AEM and Commerce build the stage where the brand lives. AEP builds the data infrastructure that makes everything else fast and real-time. Analytics gives Maya sight. The CDP gives her memory. Target and Journey Optimizer let her respond intelligently to what she sees and remembers. Campaign handles the programs that run on a calendar. GenStudio keeps the content engine from becoming a bottleneck. Marketo Engage handles the B2B relationships that consumer tools were never designed for. Marketo Measure connects B2B marketing to the revenue it influenced. Mix Modeler tells Maya where to invest next quarter. Workfront keeps the people and the process from falling apart.

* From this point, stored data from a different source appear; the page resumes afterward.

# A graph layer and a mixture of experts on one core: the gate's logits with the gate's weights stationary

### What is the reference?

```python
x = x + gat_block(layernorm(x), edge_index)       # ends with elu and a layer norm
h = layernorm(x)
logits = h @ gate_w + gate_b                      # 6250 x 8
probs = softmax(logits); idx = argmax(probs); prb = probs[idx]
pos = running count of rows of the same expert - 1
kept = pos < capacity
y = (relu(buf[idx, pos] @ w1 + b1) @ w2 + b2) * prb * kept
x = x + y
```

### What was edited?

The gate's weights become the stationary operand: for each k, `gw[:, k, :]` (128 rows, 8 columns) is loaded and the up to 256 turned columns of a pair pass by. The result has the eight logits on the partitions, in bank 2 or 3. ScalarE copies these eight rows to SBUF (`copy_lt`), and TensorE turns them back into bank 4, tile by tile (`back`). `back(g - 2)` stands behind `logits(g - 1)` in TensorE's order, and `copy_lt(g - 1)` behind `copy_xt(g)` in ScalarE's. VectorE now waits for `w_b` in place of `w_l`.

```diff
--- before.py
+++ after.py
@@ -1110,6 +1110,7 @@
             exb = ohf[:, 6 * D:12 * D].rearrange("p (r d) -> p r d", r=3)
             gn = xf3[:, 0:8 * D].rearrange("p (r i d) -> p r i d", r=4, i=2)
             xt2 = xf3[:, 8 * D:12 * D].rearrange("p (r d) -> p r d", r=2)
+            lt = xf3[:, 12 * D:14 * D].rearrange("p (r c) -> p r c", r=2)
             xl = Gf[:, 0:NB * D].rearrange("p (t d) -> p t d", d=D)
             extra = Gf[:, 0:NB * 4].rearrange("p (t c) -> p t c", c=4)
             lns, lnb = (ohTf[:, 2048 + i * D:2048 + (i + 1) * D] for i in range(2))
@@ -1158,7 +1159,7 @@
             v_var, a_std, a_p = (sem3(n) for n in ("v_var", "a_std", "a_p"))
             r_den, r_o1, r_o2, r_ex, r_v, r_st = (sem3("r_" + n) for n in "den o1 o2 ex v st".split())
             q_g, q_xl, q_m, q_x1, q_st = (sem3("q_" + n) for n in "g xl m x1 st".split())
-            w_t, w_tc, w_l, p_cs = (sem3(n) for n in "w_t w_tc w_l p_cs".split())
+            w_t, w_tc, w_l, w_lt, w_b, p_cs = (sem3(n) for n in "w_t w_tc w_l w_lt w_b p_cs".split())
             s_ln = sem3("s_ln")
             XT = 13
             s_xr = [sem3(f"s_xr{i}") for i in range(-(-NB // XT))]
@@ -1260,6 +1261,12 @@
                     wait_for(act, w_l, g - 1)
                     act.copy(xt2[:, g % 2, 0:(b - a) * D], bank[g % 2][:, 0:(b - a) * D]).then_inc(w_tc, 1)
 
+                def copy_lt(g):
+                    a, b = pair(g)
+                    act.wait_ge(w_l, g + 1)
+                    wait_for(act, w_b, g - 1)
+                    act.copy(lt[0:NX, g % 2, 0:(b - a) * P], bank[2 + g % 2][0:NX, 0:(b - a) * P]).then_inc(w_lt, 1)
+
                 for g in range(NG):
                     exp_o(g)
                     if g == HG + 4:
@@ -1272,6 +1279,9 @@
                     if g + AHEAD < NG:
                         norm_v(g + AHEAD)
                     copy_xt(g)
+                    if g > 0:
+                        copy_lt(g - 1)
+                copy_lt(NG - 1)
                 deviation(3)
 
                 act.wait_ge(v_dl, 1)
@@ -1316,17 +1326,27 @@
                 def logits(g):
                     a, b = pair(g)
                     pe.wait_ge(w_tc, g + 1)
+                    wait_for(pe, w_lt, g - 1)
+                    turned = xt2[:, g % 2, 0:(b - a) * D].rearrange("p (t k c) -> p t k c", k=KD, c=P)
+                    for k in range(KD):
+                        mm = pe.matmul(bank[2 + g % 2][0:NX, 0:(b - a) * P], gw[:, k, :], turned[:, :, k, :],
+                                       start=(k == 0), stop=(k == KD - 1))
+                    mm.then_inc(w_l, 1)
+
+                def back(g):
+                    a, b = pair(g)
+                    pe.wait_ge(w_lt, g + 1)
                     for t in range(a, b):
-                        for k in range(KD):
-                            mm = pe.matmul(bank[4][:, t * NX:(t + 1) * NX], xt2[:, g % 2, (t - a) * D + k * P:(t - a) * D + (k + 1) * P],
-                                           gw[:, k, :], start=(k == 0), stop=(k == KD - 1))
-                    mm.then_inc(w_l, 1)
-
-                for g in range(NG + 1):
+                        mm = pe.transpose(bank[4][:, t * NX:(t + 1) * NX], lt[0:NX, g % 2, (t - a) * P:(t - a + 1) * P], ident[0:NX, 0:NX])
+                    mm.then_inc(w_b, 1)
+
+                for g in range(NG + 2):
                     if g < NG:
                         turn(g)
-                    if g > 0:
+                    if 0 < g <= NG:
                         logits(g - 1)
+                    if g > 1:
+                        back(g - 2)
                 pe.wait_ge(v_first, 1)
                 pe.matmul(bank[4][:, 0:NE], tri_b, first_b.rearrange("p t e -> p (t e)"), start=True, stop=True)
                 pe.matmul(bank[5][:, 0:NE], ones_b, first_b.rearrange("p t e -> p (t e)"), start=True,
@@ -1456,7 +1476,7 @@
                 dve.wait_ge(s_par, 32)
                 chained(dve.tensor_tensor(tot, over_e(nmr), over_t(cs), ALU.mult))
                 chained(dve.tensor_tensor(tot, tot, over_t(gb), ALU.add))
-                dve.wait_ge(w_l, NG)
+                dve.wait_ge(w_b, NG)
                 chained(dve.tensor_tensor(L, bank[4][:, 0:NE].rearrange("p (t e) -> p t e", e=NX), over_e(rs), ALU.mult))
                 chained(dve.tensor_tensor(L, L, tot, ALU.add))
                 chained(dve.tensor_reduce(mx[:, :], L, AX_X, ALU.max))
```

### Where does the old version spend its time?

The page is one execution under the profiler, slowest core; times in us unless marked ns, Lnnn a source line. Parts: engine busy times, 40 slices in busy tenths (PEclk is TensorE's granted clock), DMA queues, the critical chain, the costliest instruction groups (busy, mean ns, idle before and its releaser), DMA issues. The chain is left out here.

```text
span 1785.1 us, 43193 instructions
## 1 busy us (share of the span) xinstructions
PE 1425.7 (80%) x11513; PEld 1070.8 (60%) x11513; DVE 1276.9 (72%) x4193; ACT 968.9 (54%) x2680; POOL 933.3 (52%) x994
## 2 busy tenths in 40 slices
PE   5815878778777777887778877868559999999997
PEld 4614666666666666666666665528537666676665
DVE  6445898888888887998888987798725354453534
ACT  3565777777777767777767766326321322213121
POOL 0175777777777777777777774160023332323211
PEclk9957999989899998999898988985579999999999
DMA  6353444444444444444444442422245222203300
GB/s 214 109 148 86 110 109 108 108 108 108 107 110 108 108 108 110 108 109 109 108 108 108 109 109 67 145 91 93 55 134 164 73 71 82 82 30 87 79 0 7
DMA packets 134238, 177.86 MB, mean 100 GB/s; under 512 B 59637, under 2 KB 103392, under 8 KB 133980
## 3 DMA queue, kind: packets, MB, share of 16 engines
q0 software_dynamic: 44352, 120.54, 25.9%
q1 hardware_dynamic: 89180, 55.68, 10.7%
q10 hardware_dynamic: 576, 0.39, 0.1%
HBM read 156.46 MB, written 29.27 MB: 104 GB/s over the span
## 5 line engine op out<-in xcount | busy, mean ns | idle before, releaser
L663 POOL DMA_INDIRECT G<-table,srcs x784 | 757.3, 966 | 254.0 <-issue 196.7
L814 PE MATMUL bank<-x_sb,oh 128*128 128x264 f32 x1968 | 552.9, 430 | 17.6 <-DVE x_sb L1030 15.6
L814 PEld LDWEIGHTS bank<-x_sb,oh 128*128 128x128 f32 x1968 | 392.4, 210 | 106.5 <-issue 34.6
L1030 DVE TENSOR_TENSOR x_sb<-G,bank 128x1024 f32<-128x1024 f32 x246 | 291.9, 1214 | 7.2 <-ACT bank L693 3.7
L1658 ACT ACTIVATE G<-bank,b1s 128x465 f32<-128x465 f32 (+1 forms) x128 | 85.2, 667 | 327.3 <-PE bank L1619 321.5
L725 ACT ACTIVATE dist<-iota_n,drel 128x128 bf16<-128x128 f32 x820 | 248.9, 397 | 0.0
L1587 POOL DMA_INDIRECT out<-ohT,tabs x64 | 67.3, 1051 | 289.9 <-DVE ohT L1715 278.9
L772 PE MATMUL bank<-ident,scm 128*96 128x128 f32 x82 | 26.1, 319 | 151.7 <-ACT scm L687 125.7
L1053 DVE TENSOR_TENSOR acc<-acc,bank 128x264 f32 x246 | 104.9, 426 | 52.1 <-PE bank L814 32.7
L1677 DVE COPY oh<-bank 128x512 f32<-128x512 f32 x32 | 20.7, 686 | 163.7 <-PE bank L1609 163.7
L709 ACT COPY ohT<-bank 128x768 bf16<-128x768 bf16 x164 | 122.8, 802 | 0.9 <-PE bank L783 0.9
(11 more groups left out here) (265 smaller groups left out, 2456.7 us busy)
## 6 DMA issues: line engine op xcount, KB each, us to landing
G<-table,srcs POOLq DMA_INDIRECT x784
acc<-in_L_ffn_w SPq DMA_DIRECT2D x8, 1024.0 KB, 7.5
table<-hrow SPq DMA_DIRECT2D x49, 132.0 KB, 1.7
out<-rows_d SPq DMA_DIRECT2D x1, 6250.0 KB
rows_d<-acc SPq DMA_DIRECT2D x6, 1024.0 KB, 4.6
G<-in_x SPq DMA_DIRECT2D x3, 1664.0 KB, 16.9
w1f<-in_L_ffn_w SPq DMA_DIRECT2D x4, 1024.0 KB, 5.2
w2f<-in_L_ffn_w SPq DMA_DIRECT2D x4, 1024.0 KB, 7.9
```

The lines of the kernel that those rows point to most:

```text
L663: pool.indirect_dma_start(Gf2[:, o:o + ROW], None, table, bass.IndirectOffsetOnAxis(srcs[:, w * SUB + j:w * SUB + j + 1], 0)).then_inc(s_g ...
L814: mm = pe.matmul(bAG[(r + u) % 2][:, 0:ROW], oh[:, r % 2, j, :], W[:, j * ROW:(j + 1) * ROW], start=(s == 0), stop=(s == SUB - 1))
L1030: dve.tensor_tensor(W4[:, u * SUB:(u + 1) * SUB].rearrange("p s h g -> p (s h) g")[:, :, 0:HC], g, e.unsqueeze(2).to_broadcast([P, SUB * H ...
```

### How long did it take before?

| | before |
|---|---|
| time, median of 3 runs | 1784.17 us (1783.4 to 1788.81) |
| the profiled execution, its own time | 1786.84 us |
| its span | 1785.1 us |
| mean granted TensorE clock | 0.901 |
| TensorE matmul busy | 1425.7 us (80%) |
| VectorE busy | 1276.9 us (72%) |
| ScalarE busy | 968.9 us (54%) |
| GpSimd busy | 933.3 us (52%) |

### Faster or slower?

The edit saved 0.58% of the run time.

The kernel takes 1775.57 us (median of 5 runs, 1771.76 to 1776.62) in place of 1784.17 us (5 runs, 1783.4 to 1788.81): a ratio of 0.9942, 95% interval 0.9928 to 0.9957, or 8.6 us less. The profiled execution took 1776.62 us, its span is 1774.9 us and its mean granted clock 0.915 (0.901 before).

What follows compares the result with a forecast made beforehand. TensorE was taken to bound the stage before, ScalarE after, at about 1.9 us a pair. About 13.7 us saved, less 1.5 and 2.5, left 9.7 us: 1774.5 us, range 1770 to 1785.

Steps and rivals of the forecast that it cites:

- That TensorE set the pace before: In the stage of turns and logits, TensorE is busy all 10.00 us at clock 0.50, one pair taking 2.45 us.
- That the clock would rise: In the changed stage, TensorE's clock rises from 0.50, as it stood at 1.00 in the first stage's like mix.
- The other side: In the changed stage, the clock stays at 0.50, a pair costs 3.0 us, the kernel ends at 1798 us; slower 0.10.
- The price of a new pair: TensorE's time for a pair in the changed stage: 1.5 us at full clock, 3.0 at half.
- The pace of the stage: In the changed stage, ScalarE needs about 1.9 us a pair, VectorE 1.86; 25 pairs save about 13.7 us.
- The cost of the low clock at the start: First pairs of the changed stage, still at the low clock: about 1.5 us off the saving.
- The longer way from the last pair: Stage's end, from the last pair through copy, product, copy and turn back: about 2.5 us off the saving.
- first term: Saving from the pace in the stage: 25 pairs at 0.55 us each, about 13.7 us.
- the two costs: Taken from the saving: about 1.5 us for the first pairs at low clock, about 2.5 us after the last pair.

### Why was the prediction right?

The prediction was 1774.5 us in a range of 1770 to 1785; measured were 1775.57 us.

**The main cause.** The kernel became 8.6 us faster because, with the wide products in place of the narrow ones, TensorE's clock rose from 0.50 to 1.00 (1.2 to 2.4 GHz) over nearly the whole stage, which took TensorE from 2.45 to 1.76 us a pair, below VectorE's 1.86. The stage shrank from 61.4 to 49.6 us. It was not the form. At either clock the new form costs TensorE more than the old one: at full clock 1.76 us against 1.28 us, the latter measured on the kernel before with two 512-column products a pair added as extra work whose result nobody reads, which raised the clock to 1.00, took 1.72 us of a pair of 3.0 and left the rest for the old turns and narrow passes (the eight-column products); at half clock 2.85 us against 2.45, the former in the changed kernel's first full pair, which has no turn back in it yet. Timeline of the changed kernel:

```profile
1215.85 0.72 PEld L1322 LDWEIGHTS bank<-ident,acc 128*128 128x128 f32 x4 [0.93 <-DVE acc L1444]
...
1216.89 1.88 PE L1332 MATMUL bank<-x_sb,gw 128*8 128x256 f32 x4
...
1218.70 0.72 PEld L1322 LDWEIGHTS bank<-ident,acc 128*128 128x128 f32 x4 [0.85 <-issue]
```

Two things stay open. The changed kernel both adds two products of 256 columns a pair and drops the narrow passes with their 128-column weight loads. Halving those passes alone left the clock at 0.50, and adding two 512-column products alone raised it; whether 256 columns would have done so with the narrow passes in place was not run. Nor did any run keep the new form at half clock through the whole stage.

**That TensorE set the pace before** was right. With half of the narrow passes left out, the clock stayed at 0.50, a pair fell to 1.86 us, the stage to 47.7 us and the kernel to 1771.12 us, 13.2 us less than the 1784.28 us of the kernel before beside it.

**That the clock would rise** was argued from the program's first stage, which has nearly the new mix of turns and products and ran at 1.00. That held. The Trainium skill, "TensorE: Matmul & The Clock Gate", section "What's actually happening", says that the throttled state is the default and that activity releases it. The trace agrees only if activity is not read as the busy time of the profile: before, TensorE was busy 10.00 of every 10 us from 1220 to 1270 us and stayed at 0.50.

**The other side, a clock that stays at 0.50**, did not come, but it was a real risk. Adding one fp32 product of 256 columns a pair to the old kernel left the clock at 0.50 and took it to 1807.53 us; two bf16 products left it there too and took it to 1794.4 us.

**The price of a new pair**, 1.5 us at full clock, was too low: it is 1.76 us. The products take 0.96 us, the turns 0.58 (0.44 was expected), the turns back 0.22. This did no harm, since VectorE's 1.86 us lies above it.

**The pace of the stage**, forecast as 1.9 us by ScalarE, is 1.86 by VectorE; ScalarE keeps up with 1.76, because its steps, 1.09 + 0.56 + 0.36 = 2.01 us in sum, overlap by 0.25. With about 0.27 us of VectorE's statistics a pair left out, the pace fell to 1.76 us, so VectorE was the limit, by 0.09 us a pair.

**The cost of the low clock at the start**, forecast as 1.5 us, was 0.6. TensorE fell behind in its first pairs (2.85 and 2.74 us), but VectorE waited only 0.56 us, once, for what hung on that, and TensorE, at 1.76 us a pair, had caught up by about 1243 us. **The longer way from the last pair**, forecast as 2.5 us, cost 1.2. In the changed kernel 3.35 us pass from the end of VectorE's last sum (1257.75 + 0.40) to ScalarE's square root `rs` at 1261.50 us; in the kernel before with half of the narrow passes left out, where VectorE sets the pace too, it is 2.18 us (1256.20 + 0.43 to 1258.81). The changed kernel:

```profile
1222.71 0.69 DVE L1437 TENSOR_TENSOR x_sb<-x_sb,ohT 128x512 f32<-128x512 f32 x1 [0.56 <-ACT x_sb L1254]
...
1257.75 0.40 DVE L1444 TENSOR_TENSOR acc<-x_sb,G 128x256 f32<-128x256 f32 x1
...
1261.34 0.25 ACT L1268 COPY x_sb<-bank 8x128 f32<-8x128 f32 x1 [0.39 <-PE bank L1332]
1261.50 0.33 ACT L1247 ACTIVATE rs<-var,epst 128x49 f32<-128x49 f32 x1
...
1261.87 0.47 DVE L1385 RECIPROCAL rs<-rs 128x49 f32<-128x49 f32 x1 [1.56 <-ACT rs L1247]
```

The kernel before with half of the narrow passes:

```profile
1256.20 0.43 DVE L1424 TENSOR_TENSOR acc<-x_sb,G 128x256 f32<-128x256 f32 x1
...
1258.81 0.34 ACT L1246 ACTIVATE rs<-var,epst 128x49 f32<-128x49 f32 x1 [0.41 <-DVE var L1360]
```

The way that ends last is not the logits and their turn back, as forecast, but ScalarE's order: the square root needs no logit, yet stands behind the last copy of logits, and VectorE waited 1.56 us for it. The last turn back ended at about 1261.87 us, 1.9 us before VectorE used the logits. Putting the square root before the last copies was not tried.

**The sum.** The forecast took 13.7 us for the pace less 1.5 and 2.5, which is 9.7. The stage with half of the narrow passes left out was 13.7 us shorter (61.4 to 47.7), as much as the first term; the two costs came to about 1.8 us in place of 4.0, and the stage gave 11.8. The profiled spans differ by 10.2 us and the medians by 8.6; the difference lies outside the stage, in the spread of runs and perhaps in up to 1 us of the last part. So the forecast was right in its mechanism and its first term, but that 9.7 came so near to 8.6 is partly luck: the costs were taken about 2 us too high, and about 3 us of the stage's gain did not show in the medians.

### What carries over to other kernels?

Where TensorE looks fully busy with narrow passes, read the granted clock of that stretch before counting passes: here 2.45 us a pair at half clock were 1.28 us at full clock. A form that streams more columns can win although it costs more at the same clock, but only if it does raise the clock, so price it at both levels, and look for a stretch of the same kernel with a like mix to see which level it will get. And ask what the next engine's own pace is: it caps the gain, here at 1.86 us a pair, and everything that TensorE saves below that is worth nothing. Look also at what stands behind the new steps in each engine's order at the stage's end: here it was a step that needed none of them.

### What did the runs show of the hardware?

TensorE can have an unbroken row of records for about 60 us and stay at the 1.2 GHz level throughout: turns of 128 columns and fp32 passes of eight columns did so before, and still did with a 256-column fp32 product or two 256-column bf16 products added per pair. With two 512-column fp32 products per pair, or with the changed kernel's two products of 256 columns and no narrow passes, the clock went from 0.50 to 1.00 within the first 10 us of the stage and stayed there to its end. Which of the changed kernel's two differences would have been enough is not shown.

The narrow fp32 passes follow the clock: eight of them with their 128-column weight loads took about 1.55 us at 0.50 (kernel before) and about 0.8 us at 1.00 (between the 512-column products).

None of these are islands. The CDP feeds Target. AEP powers Journey Optimizer. Analytics informs what gets tested. Workfront keeps the content flowing into the tools that need it. GenStudio connects to the asset libraries that feed everything downstream.
A collection of tools solves individual problems. A system learns from itself, coordinates across functions, and gets more effective the longer it runs. The difference between those two things is architecture. And architecture is the reason these tools are designed to share a foundation rather than just share a logo.
That is what Adobe Experience Cloud is.
Not a suite of products you buy and configure. A connected system that, when it is working well, makes Maya’s instincts about her brand and her customers measurably sharper than she could ever be on her own.
Disclaimer:
The information, views, and opinions expressed here are my own, based on publicly available information, and do not represent the views or official position of Adobe. Maya and her store are fictional.